Side by side through their literature and the the verbiage keeps the the language that I'm receiving from the 12 step programs about how to work the steps on me and find the solutions is just ever widening I think the biggest part of it's not having I think even when I came into AA and when I first came into alan on it was hearing people's messages hearing the message of a problem that I didn't have even in words to to hear people finally say words to my problems and go wow so if there's words to this that means other people experience it if there's a language that describes what I have it means that I'm not alone and that's continuing to grow as I continue to work my steps and ACAOA is this where I'm at today breaking that door even open wider and giving me a language that's even deeper to be closer to myself into what I what I see is my higher power so today I don't necessarily always have the urge to drink to check out anymore I'm so grateful that AAAA has lifted that obsession and because of that propensity to drink again I continue to stay very diligent in my AA program as much as I don't attend alan on as much as like it's more of a logistics time thing the ACAOA program which combines kind of the two together has really been an amazing gift from my higher power.

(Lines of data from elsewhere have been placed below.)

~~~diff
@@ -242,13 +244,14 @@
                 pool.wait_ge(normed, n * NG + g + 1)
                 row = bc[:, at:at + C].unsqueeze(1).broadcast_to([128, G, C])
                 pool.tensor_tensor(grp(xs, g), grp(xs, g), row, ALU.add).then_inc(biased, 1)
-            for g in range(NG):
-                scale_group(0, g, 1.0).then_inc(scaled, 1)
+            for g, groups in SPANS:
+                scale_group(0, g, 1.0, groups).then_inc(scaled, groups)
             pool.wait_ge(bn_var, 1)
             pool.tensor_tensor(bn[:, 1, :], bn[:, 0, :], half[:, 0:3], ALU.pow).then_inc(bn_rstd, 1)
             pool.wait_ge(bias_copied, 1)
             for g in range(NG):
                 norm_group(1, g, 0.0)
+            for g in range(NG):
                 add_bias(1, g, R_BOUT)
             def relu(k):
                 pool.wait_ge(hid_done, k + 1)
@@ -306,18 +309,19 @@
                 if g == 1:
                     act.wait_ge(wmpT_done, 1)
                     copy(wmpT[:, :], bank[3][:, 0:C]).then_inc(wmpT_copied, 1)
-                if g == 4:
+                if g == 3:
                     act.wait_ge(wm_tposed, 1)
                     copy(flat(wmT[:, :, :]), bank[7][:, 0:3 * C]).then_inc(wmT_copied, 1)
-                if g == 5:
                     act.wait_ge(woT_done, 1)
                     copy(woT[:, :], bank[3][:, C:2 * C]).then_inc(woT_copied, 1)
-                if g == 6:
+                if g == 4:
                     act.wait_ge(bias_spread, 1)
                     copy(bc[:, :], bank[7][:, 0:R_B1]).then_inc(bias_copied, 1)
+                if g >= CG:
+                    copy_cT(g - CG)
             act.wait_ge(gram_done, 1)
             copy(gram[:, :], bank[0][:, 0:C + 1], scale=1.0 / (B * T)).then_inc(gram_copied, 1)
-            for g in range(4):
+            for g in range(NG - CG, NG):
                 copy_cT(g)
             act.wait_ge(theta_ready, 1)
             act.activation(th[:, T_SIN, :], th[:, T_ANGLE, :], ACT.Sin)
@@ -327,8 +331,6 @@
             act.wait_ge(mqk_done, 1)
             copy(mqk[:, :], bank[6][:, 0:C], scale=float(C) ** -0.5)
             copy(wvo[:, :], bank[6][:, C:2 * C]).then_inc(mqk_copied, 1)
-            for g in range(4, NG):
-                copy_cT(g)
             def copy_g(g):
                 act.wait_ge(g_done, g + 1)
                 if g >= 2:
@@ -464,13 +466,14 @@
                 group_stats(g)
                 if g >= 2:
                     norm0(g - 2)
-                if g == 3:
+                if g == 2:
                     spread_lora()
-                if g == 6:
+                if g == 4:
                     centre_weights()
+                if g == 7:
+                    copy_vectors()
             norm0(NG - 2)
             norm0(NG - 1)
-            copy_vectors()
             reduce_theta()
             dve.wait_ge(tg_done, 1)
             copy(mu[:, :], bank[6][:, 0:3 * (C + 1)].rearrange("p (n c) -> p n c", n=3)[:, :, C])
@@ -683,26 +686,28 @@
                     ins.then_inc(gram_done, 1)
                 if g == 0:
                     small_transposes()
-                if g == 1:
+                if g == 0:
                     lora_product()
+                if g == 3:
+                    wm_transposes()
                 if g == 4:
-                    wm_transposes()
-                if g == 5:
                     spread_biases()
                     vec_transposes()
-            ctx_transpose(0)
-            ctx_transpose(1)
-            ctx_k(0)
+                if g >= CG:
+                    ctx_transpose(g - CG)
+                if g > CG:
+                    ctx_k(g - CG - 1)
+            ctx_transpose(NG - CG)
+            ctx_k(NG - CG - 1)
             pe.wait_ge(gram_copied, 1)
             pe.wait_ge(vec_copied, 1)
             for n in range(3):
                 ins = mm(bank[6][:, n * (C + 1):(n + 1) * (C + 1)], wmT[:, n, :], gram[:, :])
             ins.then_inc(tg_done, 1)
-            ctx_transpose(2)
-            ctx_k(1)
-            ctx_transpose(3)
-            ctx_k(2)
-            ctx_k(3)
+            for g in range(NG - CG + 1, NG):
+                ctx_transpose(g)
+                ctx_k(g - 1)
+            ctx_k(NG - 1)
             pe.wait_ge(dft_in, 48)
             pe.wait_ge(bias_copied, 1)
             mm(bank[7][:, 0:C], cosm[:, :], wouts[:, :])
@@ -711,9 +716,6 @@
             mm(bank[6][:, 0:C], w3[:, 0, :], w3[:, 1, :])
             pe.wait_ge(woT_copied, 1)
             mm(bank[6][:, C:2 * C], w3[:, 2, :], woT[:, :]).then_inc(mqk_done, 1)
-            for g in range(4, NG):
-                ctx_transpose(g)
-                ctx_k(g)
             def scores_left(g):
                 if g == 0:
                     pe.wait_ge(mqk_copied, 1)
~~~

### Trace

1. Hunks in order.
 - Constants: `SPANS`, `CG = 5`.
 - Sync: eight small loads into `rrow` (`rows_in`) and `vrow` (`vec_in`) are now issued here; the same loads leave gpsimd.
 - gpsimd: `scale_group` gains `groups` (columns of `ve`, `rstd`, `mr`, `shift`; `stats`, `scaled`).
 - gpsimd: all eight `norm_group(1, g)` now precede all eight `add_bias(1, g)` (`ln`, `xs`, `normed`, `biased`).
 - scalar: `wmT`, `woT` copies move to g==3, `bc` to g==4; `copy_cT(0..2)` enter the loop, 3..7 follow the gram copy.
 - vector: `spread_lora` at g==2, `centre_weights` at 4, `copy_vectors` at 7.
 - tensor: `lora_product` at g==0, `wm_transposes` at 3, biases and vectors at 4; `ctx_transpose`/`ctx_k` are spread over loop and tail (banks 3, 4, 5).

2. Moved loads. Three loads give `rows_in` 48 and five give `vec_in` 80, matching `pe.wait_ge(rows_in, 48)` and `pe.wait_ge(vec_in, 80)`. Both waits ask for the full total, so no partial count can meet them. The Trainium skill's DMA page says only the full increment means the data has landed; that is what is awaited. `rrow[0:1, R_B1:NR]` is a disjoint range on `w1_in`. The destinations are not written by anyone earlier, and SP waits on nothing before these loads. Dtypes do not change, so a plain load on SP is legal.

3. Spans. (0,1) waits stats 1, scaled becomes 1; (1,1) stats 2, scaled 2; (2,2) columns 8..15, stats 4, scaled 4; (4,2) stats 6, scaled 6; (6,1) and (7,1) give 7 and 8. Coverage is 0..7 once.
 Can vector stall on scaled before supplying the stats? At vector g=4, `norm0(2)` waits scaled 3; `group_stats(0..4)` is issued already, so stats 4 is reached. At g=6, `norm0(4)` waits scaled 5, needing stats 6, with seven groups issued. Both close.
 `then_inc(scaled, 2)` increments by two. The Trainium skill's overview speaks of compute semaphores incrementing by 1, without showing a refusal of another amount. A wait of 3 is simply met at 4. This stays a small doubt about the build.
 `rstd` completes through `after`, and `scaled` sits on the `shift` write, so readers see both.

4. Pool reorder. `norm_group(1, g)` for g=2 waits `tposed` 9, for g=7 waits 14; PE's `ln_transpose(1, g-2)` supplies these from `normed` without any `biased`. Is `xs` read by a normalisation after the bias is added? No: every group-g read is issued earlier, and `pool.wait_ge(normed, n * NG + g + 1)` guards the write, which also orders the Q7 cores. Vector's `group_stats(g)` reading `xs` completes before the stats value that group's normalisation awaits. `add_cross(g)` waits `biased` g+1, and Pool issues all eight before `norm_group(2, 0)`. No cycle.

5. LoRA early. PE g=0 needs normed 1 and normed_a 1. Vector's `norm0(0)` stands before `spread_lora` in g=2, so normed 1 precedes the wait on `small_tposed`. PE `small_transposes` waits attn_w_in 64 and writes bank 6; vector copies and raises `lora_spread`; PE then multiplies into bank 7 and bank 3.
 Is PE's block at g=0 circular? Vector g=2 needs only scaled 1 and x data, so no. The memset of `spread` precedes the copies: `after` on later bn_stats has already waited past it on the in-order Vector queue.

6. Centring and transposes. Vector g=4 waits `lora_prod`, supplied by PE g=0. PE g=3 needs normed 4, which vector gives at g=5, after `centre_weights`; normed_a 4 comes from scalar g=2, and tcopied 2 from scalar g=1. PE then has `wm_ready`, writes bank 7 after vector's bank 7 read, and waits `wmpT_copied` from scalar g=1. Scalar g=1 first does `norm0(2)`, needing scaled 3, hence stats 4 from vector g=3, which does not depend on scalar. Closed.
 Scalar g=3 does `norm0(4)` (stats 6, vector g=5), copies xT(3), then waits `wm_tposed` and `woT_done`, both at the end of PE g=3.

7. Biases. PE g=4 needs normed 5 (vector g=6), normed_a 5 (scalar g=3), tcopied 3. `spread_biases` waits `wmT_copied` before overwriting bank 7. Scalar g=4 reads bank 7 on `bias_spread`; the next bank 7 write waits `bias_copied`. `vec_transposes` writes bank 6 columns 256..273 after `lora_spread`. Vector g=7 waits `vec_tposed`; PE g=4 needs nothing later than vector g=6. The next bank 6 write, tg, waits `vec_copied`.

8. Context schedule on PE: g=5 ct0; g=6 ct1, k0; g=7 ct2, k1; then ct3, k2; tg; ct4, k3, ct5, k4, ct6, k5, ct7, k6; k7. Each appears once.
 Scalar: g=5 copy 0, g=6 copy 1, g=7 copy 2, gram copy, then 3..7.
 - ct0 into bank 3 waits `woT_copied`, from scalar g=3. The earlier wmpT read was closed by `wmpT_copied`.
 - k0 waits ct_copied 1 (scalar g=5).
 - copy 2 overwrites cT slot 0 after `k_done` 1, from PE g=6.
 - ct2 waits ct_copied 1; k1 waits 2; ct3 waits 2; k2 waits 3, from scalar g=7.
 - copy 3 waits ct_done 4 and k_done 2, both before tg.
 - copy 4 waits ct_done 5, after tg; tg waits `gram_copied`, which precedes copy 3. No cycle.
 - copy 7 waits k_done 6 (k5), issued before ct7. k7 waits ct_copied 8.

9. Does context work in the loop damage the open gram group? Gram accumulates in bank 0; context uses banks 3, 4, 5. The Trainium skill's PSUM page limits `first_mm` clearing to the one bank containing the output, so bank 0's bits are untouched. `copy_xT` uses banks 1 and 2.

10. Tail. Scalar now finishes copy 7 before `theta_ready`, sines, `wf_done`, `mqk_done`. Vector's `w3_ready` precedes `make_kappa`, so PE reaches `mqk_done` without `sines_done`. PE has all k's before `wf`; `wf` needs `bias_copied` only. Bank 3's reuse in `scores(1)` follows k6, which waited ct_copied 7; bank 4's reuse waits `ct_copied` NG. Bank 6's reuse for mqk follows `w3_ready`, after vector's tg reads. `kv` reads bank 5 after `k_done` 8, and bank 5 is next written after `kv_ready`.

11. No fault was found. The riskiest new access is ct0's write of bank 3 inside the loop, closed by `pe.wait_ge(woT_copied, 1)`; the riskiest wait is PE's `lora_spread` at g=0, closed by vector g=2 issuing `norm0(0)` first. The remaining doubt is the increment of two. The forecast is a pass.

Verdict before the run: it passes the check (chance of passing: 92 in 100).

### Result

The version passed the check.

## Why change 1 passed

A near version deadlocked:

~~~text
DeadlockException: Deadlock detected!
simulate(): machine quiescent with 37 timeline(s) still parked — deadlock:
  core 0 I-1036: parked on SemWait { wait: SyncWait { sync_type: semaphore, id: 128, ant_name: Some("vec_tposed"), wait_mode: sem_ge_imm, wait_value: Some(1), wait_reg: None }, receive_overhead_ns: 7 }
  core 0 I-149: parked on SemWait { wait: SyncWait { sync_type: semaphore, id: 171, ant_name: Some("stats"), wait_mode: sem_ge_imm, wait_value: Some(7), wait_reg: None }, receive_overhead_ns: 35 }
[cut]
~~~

To continue me continue me working on that part of my personality that likes to utilize people places and things as a reason either check out a life or to control them so that I get what I want and 20 minutes doesn't even give enough detail to really get into the details of all that but it's just you know the message is my experience has been that I can a person can go through the trials and tribulations of dysfunctional families and drinking my hope is that the programs the 12 steps in all their forms have been great gifts to go deeper and learn more about who I am and I continue to show up for that and as a courtesy to myself and to continue to give that away to others so that I can continue to grow because God knows I'm not perfect today that's for sure I feel like whatever I've learned today is just a scratch at the surface and that keeps me coming back so thank you for asking me to share Kathleen and thank you all for being here.